PROVIDED ENTRIES:
↓↓↓

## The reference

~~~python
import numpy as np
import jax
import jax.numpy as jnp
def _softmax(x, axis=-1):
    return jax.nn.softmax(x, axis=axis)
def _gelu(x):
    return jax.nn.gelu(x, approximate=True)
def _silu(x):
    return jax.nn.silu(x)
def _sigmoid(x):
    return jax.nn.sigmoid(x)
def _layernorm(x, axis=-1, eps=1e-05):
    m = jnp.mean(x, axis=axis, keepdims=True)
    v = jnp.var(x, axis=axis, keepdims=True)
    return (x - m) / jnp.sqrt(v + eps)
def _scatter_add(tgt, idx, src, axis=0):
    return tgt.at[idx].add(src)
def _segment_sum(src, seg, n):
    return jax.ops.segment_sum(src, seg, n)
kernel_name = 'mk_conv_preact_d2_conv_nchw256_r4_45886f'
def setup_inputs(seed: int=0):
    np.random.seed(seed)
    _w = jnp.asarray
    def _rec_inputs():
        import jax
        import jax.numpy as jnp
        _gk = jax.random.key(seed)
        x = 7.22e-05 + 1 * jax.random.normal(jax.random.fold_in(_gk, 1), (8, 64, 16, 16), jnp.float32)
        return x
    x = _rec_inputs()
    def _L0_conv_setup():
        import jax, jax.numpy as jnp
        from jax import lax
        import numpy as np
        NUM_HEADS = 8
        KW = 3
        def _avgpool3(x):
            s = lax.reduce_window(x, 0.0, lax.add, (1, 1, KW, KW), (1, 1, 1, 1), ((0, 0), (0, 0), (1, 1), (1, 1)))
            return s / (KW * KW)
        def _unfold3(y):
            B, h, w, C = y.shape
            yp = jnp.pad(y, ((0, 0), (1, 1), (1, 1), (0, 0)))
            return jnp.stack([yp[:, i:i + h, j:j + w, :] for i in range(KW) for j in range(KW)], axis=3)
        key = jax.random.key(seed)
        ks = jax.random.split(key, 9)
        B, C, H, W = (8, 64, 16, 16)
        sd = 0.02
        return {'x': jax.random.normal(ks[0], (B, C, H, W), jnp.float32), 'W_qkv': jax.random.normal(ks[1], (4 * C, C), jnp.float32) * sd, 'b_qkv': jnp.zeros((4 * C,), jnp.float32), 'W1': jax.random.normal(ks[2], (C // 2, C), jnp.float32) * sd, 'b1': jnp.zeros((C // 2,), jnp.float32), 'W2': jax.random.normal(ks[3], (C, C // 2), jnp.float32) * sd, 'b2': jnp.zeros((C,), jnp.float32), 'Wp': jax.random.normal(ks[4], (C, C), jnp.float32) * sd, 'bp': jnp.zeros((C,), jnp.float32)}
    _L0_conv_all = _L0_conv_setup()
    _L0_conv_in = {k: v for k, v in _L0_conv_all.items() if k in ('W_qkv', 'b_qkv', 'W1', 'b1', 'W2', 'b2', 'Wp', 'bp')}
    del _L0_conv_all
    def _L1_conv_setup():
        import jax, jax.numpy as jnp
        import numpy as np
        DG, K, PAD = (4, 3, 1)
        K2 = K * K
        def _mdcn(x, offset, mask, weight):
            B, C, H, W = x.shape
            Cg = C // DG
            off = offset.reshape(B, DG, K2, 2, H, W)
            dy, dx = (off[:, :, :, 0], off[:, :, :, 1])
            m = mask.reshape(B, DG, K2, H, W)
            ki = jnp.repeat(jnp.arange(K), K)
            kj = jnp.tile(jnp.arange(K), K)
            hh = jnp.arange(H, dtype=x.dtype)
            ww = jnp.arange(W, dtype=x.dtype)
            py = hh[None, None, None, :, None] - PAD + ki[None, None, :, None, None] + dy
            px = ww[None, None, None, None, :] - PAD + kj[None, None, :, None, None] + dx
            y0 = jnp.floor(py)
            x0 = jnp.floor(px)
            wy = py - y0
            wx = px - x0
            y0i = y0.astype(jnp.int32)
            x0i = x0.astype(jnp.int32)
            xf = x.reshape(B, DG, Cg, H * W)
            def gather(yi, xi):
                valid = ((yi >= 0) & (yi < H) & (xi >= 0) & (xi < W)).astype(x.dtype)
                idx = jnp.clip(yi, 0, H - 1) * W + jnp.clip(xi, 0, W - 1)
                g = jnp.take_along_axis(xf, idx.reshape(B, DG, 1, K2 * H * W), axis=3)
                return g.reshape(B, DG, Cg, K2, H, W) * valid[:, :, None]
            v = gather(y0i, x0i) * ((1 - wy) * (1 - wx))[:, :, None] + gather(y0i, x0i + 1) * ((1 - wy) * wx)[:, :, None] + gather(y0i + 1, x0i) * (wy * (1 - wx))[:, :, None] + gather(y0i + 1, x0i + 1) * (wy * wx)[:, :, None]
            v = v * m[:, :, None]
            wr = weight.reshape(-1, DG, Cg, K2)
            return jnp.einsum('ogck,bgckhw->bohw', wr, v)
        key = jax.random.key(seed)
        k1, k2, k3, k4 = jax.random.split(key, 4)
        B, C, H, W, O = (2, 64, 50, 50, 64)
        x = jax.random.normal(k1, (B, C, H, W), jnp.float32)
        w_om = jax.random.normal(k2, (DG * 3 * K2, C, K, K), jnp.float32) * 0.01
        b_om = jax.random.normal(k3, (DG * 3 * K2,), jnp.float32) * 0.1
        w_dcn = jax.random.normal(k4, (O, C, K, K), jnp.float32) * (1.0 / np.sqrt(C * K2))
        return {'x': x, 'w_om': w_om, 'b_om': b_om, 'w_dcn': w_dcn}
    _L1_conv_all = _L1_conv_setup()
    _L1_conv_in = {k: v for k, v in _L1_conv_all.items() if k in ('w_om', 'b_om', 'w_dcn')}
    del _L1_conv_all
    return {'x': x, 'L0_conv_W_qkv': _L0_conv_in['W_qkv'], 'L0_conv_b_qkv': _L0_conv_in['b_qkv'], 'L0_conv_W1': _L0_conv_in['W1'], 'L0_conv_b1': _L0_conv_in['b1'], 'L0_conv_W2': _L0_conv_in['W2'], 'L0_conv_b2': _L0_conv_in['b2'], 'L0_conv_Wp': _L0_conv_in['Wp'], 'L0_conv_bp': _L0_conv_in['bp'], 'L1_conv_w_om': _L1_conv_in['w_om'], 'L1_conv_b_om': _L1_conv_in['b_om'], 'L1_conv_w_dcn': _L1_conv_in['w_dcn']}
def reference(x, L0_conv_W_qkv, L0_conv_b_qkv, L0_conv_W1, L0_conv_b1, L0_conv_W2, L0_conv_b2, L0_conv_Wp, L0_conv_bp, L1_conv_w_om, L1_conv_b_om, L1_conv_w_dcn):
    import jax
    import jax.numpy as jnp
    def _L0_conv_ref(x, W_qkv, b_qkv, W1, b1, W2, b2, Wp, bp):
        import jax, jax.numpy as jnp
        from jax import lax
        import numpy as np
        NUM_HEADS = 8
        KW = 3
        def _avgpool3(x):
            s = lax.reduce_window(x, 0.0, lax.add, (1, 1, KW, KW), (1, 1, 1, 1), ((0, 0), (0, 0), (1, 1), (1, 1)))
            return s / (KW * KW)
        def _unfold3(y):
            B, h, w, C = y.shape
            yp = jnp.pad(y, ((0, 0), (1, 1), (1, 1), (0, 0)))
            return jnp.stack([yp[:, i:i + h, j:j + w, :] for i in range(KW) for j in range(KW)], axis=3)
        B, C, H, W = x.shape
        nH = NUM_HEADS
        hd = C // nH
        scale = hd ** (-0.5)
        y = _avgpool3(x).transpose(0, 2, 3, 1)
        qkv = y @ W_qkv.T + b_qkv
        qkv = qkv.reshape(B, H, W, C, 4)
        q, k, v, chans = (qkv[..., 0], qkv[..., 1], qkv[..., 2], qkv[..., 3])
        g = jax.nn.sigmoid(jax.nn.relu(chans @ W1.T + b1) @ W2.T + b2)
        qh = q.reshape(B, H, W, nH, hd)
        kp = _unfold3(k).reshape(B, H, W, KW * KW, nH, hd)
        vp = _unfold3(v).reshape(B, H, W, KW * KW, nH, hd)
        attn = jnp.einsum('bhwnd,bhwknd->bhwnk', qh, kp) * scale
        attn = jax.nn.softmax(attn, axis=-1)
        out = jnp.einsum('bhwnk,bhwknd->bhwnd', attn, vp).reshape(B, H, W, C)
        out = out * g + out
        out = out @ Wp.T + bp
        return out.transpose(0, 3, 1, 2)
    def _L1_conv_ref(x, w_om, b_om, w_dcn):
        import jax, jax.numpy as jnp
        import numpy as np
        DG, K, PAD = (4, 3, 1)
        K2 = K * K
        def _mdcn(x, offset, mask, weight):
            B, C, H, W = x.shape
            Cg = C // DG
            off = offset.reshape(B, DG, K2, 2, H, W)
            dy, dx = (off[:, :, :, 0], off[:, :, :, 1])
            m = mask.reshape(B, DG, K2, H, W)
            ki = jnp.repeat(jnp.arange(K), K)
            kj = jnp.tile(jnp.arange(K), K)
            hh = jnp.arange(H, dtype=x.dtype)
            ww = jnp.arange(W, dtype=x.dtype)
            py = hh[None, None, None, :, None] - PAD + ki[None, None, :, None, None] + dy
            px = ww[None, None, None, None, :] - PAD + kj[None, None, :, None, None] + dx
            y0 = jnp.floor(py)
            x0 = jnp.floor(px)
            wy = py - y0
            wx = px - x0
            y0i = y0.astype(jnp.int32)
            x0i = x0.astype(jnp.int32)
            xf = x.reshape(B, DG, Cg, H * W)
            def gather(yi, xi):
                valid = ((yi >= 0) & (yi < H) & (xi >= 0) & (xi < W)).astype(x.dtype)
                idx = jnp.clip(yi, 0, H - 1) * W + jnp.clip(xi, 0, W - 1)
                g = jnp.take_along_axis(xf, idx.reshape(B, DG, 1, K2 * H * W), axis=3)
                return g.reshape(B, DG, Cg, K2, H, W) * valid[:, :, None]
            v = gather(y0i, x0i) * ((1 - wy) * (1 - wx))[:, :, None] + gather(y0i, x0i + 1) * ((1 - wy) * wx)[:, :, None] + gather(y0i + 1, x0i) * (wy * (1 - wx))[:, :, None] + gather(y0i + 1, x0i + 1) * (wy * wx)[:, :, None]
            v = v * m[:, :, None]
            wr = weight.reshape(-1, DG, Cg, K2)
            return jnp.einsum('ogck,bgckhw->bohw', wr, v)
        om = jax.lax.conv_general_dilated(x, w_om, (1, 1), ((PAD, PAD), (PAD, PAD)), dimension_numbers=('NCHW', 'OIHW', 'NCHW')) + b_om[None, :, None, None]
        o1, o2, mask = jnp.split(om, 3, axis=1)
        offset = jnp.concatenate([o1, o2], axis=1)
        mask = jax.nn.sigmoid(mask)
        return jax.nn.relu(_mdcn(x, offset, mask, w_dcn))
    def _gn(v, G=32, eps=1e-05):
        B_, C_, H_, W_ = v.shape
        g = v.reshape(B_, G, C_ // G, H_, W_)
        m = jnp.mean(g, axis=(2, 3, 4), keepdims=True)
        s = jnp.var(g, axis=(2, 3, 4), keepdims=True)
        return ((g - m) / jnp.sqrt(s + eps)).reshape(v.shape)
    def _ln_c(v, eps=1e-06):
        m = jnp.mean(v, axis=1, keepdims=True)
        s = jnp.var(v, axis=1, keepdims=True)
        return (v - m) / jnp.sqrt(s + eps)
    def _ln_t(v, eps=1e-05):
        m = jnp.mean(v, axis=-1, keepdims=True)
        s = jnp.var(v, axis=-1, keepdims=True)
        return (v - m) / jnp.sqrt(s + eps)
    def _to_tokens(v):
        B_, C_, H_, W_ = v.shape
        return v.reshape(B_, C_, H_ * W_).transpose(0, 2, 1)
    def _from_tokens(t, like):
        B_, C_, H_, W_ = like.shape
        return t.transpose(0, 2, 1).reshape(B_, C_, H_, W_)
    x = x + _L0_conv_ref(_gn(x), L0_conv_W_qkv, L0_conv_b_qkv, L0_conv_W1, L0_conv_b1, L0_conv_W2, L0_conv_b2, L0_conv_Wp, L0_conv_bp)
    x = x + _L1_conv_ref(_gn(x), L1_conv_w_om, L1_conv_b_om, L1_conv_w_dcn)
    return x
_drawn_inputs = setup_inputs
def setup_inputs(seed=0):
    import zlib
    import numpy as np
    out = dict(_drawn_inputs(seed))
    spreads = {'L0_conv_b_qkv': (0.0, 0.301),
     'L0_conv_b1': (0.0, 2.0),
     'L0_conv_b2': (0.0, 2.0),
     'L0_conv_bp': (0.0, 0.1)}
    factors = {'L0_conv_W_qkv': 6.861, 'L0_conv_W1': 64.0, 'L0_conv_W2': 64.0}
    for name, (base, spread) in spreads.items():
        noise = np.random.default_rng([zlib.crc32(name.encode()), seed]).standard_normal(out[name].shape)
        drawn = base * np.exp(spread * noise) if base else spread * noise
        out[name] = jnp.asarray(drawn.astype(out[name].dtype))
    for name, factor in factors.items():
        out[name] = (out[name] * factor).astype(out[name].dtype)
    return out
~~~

↑↑↑

Only the lines from the beginning of the entries through the line bearing "kernel_name = 'mk_conv_preact_d2_conv_nchw256_r4_45886f'" should be returned, each exactly as written.

WRITTEN ANSWER:
## The reference

~~~python
import numpy as np
import jax
import jax.numpy as jnp
def _softmax(x, axis=-1):
    return jax.nn.softmax(x, axis=axis)
def _gelu(x):
    return jax.nn.gelu(x, approximate=True)
def _silu(x):
    return jax.nn.silu(x)
def _sigmoid(x):
    return jax.nn.sigmoid(x)
def _layernorm(x, axis=-1, eps=1e-05):
    m = jnp.mean(x, axis=axis, keepdims=True)
    v = jnp.var(x, axis=axis, keepdims=True)
    return (x - m) / jnp.sqrt(v + eps)
def _scatter_add(tgt, idx, src, axis=0):
    return tgt.at[idx].add(src)
def _segment_sum(src, seg, n):
    return jax.ops.segment_sum(src, seg, n)
kernel_name = 'mk_conv_preact_d2_conv_nchw256_r4_45886f'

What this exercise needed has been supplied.